Luiz Carlos Secco
Da mesma forma com que dava beleza às páginas do Jornal da Tarde, Murilo Felisberto ornamentava a vida, prestigiava as amizades, incentivava os companheiros de trabalho, acolhia as boas idéias. Afável, com voz tranqüila e sorriso que viajava entre a timidez e o respeito transmitia paz e confiança a quem dele se acercava. Foi sempre assim em nossa convivência no jornal e, posteriormente, fora dele, era tratado com elegância e me fazia sentir que estava feliz por me encontrar e que nutria admiração pelos trabalhos que realizei ao longo dos anos. Era evidente a sua alegria por encontrar um velho companheiro.
Altamente competente e criativo, era também sofisticado. Creio que não dirigia veículos, mas nutria muita paixão por carros, especialmente pelos belos, como o Duesenberg, um clássico norte-americano dos anos 20 e 30 que marcou época pela exuberância de seu acabamento, pela esportividade marcante, pelas linhas nobres e pelo requinte mecânico. Automóvel desejado por personalidades ilustres, atores e atrizes. O duque de Windsor, os reis Alfonso XIII, da Espanha, e Emmanuel, da Itália, Greta Garbo, Mae West, Clark Gable e Gary Cooper foram alguns entre os famosos a possuir um Duesenberg.
Entre os carros brasileiros, entusiasmou-se pelo Chevrolet Opala quando foi lançado, em 1968. Sua mente criativa imaginou um acabamento diferente para esse produto com carroceria européia e mecânica norte-americana com o qual a General Motors ingressou no campo dos automóveis, depois de muito tempo como mera fabricante de pick-ups e caminhões: branco, com interior inteiramente na mesma cor.

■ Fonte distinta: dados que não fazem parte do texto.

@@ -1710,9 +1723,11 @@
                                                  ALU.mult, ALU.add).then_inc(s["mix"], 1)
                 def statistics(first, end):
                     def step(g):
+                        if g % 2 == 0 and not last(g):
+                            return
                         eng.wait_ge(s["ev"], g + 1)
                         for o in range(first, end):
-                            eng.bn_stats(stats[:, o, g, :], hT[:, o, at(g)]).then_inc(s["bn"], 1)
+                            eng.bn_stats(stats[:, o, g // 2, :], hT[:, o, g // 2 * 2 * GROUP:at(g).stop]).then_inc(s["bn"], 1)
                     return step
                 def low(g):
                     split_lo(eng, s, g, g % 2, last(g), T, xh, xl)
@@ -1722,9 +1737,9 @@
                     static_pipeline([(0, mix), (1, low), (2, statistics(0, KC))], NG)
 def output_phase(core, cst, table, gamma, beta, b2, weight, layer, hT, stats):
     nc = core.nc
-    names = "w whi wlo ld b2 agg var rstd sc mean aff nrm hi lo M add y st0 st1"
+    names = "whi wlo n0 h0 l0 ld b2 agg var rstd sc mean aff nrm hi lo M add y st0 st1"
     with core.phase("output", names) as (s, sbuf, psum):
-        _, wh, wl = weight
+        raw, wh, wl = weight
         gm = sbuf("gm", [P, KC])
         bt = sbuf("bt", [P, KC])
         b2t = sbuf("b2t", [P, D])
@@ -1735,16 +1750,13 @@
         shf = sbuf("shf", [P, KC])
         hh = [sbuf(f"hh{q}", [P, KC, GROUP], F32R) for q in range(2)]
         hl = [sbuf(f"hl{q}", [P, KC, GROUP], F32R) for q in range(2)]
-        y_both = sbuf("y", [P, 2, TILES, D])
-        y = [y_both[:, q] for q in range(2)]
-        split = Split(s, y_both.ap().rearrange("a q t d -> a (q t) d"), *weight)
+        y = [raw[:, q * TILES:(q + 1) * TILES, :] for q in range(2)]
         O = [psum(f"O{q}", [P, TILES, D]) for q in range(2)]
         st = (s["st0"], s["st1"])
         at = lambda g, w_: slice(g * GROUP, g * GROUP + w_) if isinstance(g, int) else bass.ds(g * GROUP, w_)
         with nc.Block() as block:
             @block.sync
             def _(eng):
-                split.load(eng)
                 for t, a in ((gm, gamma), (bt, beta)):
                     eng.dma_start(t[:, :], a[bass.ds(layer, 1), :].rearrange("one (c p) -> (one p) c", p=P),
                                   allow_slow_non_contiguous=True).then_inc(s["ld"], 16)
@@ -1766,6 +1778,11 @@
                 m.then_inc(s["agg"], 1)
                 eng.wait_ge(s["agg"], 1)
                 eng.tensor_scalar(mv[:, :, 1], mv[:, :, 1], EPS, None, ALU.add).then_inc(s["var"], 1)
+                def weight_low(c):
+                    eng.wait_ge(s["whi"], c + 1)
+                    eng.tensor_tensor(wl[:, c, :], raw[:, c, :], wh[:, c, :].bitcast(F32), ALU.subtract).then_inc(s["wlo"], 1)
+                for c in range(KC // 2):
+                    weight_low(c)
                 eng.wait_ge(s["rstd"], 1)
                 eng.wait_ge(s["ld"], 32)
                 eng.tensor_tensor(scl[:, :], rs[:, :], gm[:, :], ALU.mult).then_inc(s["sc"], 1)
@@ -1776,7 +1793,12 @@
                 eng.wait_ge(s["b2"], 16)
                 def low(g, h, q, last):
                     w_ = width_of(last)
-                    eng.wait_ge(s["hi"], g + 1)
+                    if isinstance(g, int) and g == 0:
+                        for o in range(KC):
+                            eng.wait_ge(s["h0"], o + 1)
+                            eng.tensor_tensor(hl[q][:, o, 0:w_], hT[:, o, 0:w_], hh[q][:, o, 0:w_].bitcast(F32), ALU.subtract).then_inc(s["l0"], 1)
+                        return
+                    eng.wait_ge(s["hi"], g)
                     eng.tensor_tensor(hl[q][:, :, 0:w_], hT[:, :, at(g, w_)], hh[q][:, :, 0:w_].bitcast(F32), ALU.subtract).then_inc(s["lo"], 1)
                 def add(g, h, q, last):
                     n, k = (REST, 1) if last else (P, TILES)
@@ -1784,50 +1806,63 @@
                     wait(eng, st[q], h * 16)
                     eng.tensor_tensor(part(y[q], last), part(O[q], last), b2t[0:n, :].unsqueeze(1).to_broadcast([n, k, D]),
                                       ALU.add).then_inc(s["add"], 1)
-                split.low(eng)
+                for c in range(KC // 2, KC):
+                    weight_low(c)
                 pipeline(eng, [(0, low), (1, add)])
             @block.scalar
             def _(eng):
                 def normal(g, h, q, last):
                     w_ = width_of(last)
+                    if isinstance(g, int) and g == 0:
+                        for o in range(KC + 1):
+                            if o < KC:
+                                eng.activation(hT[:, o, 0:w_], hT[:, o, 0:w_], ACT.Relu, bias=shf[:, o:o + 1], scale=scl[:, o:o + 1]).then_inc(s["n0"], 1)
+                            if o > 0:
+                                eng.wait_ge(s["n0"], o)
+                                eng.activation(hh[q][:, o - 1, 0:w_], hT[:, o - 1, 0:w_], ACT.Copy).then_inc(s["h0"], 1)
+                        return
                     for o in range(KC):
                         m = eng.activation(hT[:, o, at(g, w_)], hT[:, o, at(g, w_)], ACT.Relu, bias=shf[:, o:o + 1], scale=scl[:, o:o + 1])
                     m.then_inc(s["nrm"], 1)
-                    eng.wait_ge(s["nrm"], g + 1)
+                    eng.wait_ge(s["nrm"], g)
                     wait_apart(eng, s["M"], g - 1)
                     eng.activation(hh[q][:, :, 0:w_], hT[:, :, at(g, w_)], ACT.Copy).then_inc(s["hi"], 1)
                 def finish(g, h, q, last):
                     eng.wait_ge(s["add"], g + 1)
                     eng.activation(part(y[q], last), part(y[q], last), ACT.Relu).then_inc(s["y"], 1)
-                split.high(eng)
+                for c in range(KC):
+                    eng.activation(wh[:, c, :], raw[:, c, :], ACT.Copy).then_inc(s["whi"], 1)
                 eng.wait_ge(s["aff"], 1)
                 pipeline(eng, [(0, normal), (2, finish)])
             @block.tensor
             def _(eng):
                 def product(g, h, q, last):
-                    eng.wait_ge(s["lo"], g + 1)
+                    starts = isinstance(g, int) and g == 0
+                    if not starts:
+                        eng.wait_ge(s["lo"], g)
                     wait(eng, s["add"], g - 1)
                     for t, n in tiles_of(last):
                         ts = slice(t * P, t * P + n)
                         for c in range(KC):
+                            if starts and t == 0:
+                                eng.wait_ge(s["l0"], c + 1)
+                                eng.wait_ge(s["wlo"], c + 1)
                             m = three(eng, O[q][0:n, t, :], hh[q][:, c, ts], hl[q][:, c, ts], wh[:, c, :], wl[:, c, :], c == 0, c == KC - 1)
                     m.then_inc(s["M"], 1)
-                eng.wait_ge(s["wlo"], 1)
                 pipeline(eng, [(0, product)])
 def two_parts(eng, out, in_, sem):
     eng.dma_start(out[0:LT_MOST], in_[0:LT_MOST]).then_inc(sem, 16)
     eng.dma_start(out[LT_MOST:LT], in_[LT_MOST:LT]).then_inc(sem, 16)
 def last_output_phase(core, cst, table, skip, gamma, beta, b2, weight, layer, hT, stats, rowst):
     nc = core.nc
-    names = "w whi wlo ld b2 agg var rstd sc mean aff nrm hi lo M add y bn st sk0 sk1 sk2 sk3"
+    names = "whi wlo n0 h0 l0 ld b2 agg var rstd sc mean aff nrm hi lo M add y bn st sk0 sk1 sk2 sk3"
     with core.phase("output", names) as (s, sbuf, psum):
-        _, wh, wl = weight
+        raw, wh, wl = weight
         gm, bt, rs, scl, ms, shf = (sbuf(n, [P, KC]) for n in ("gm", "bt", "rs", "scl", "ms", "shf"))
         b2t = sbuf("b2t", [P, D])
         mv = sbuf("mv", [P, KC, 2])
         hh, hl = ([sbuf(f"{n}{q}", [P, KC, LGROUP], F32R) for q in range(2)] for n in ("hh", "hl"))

Murilo mantinha o comportamento ameno até nos momentos em que o normal seria agir com rispidez. Lembro-me que idealizei uma reportagem na antiga chácara da Willys, em São Bernardo do Campo, onde a empresa preparou-se para fotografar toda a linha 1967, inclusive o Itamaraty Executivo, primeira limusine brasileira que teve o primeiro exemplar entregue ao então presidente da República Humberto de Alencar Castelo Branco. Pelo forte esquema de segurança que seria montado, imaginei que as fotos somente seriam possíveis com o uso de um helicóptero, idéia que ele aprovou entusiasmado. Naturalmente, o setor de transportes do jornal precisaria tomar as providências para a locação da aeronave. Mas, ao entregar a requisição por ele assinada, recebi um categórico “não” do responsável. Ao saber da negativa, Murilo não perdeu a elegância, nem levantou a voz. Simplesmente levantou-se da cadeira, dirigiu-se ao chefe de transportes e o convenceu, de forma amena, sobre a importância do trabalho para o jornal.
Foi a primeira reportagem brasileira do setor automotivo com esse recurso e, como resultado, um vibrante trabalho, que envolveu tentativas de agressão, armas empunhadas e a colisão de uma pick-up Willys na traseira de um Mercury 53, que o fotógrafo Luiz Manuel idolatrava, mas que decidiu colocar no esquema para evitar a presença de veículos do jornal que nos identificassem. A reportagem terminou com uma fuga da equipe do jornal no velho Mercury amarrotado vencendo uma perseguição feita pelos raivosos funcionários da Willys em carros do modelo ainda a ser lançado. Entusiasmado com o trabalho, o próprio Murilo fez o título de uma das páginas da reportagem: “Willys 67 perde sua primeira corrida”.